In a section on building Hispanic employees’ trust, the document says that Hispanics are “very loyal to those whom they have grown to trust,” and advises that “[for] Hispanics, family is the highest priority, everything else, including work, is secondary.”

“[L]ook for ways to take advantage of these strong familial tendencies as a source of motivation in the workplace.”

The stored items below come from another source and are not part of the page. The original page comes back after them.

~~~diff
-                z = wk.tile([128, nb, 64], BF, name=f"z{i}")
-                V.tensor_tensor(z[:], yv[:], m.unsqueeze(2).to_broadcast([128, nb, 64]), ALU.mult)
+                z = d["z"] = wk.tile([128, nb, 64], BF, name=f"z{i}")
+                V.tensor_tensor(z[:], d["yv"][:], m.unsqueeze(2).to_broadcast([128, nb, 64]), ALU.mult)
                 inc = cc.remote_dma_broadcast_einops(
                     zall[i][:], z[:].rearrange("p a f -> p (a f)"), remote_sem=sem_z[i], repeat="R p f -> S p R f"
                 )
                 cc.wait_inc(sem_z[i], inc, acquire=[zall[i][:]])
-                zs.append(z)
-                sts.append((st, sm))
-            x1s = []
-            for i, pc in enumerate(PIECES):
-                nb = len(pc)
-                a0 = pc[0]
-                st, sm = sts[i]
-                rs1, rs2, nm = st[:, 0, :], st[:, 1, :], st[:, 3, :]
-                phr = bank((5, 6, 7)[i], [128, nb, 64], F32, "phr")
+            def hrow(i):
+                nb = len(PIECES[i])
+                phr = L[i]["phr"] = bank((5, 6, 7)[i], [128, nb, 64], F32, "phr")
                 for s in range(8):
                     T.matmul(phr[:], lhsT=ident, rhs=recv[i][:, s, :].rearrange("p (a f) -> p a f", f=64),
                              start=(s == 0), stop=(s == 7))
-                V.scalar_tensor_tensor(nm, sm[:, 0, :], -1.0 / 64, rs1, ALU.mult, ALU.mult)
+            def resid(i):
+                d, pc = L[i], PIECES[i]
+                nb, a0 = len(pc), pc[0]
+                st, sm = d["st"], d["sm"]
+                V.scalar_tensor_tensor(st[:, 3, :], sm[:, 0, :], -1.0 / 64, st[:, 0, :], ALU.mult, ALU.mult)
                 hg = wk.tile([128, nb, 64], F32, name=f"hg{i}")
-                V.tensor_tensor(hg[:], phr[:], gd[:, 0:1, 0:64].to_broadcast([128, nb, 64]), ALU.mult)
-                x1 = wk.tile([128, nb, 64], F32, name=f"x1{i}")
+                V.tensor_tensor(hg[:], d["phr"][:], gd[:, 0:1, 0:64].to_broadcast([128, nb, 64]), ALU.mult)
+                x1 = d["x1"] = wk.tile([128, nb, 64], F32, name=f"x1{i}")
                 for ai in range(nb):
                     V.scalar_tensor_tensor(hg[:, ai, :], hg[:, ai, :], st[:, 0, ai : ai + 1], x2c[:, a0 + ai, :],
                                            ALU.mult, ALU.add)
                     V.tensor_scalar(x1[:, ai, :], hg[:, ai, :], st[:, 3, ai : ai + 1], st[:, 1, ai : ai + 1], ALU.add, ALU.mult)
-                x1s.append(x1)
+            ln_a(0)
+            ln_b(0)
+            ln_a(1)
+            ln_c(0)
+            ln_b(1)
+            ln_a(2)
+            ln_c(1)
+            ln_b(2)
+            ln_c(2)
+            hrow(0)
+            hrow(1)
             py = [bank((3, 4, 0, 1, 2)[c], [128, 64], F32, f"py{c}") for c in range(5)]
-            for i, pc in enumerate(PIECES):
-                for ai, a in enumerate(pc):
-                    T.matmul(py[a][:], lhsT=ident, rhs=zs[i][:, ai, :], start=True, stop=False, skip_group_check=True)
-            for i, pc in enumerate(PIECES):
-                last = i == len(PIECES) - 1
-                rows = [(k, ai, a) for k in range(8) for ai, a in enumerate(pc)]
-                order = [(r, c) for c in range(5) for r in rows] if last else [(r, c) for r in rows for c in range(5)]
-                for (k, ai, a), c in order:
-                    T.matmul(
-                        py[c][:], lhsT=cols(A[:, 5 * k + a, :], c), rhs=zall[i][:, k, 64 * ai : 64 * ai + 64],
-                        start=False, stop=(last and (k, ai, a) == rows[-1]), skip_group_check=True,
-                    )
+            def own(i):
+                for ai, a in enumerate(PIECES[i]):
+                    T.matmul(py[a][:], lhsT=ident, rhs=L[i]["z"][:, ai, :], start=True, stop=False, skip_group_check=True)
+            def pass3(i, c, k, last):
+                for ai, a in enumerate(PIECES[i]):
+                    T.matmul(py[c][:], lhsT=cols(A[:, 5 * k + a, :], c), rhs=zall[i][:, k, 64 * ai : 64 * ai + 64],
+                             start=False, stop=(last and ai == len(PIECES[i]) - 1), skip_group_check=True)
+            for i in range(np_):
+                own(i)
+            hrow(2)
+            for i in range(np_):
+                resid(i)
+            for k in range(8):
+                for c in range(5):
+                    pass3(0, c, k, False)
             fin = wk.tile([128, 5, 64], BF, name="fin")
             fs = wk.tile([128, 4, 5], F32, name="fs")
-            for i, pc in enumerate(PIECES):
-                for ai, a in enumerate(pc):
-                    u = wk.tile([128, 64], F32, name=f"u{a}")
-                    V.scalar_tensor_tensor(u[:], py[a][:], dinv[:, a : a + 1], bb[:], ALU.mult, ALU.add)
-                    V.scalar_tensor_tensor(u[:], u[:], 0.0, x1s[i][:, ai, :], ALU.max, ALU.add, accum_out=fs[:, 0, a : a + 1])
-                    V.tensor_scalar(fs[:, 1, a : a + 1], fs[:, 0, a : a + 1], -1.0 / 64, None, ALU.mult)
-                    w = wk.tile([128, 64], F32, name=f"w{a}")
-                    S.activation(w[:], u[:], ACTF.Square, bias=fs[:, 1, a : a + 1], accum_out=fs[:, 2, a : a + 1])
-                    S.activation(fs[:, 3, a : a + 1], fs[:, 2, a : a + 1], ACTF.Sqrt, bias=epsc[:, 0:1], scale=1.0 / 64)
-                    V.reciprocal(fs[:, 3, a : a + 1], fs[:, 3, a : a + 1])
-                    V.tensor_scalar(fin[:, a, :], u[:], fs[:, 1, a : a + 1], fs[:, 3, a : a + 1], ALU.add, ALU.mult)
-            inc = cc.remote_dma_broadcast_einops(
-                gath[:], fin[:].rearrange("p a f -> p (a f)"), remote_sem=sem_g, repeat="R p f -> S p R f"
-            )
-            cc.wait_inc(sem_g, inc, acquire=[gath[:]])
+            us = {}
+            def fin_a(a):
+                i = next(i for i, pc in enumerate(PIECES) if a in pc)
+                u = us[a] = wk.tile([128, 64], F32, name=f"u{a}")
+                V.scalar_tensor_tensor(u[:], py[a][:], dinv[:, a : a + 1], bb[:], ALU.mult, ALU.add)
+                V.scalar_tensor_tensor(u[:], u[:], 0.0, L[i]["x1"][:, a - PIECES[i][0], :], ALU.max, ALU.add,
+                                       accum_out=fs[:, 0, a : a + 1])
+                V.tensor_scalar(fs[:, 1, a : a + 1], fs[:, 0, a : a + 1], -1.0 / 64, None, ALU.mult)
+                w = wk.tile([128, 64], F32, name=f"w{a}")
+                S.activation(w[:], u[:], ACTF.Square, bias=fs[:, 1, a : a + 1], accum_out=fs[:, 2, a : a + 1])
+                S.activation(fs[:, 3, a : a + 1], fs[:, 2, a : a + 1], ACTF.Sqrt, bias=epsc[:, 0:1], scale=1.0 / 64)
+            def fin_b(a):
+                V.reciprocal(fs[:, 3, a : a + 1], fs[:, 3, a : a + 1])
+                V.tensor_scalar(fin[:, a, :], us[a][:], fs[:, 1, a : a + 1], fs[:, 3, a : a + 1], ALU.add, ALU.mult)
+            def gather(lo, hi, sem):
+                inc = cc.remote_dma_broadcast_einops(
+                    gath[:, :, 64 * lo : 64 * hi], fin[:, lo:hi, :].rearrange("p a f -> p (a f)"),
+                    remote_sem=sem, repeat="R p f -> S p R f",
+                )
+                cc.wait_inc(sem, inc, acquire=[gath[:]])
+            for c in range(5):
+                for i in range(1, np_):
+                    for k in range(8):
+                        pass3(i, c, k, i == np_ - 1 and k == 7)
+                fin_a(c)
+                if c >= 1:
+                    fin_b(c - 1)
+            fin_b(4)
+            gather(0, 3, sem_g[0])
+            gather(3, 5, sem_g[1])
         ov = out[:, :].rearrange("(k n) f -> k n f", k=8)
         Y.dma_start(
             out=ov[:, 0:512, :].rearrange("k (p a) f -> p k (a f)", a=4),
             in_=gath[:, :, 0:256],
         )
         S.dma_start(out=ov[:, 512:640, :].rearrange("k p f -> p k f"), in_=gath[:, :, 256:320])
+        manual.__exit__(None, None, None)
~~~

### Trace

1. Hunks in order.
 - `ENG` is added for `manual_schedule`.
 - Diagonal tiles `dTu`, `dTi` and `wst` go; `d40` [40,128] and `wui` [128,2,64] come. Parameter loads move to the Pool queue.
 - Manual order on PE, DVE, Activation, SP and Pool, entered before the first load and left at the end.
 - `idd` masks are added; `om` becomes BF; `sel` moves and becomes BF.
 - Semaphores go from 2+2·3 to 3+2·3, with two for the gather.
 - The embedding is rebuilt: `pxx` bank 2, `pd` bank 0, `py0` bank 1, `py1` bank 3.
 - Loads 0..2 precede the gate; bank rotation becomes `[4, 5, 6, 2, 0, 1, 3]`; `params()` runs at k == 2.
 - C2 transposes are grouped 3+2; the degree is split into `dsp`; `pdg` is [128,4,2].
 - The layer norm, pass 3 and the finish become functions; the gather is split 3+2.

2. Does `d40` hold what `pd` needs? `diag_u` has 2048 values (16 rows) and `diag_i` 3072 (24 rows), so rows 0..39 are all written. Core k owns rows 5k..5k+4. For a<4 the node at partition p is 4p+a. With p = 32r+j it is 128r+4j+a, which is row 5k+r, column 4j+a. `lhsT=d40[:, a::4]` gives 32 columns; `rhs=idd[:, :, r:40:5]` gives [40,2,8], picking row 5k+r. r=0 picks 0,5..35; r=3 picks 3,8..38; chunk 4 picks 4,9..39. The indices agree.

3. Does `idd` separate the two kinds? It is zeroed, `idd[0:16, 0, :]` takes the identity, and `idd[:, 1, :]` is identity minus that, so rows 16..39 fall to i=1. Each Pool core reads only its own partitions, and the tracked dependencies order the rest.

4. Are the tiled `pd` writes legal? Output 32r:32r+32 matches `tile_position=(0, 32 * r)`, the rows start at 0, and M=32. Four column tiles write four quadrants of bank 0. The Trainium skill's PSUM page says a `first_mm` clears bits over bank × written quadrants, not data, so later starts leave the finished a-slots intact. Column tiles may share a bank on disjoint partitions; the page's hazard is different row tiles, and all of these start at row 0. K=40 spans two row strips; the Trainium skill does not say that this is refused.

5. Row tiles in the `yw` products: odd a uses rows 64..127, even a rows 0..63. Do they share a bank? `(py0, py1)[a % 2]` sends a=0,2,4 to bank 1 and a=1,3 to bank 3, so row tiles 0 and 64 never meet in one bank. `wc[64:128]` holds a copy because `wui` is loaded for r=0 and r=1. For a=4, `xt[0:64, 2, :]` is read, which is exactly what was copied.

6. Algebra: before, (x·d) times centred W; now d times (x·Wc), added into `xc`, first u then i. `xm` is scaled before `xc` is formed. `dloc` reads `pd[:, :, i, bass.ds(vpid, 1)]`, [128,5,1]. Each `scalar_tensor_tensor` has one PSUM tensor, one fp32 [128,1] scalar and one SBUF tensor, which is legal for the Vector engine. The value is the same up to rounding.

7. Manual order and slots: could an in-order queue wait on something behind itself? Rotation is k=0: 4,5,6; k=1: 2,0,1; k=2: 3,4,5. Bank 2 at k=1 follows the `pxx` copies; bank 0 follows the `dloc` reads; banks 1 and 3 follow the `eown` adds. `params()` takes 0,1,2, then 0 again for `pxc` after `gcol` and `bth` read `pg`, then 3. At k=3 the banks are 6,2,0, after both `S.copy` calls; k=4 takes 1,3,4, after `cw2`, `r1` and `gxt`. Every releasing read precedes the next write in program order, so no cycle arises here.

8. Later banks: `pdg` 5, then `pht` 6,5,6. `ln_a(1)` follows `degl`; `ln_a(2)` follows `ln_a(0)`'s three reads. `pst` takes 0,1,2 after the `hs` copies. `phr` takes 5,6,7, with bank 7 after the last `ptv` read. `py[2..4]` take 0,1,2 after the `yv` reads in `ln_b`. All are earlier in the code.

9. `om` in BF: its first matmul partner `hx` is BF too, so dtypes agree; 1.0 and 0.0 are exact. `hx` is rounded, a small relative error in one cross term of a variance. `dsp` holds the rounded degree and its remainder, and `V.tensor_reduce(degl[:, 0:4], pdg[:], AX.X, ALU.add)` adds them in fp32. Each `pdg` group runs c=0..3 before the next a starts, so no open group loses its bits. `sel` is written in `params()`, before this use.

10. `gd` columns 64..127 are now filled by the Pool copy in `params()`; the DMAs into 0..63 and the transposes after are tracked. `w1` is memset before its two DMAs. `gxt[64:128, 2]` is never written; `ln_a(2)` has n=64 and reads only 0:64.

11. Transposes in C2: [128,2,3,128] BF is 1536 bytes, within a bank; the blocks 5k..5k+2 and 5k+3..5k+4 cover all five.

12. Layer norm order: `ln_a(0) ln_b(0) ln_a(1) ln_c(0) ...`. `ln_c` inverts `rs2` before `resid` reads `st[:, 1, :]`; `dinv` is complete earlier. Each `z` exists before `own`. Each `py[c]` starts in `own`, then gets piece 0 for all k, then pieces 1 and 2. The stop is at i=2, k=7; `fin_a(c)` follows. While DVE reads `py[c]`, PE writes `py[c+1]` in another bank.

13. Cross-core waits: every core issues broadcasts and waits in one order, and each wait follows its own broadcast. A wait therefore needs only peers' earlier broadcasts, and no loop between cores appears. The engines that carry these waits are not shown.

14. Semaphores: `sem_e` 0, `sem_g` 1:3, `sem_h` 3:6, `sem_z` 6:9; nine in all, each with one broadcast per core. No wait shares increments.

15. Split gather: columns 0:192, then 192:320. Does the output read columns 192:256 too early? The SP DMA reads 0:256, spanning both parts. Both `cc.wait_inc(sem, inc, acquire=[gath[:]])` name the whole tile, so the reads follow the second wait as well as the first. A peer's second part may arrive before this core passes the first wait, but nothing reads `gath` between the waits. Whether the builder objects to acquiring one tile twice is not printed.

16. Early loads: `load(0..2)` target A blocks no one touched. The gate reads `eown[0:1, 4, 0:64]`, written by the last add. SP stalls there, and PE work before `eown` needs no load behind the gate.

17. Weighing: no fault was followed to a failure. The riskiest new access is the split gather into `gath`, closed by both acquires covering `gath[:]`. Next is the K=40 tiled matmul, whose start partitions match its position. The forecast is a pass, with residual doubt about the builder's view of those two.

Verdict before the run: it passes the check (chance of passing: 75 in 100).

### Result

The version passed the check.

Most of this document appears to come, often verbatim, from an 11-year-old report funded by the U.S. Department of Agriculture Forest Service’s Wood Education and Resource Center in Princeton, W.Va., and written by a group called Holladay Management Services Inc., which seems to have dissolved. Though not as racially charged as the Target document, this report also has its moments, including a portion on the value of generalizing when discussing Hispanic cultures, which states, “The use of generalization is a valuable tool in helping us to better understand and predict the behaviors of a group of people.”

“When that paper came into our hands—wow,” said Gonzalez of the Target document. “How I felt, what I went through, it all backed up my suspicions.”

Target representative Molly Snyder sent SN&R an email apology. “This document, which was used during an isolated conversation about diversity, was never part of any formal or company-wide training and was a mistake. We are sorry.” She did not respond to follow-up questions.

Beyond voicing surprise in finding that Target acknowledged that the document was real, Cvetich said that there’s little else to say on the case at the moment. His firm isn’t scheduled to meet Target in Yolo County court until mid-October, so national attention is expected to wane.

Gonzalez wouldn’t mind that.

“It was a simple step that we had to take—just talk to an attorney. But somehow, it exploded into what it is,” Gonzalez said. “It’s overwhelming.”

The three men are suing Target Corporation for an undisclosed amount. When asked by others about the monetary implications of taking on the big-box chain (which raked in an estimated $73.3 billion in 2013 revenue), Gonzalez doesn’t take the bait.

“We suffered there,” he said. “It’s about more than the money.”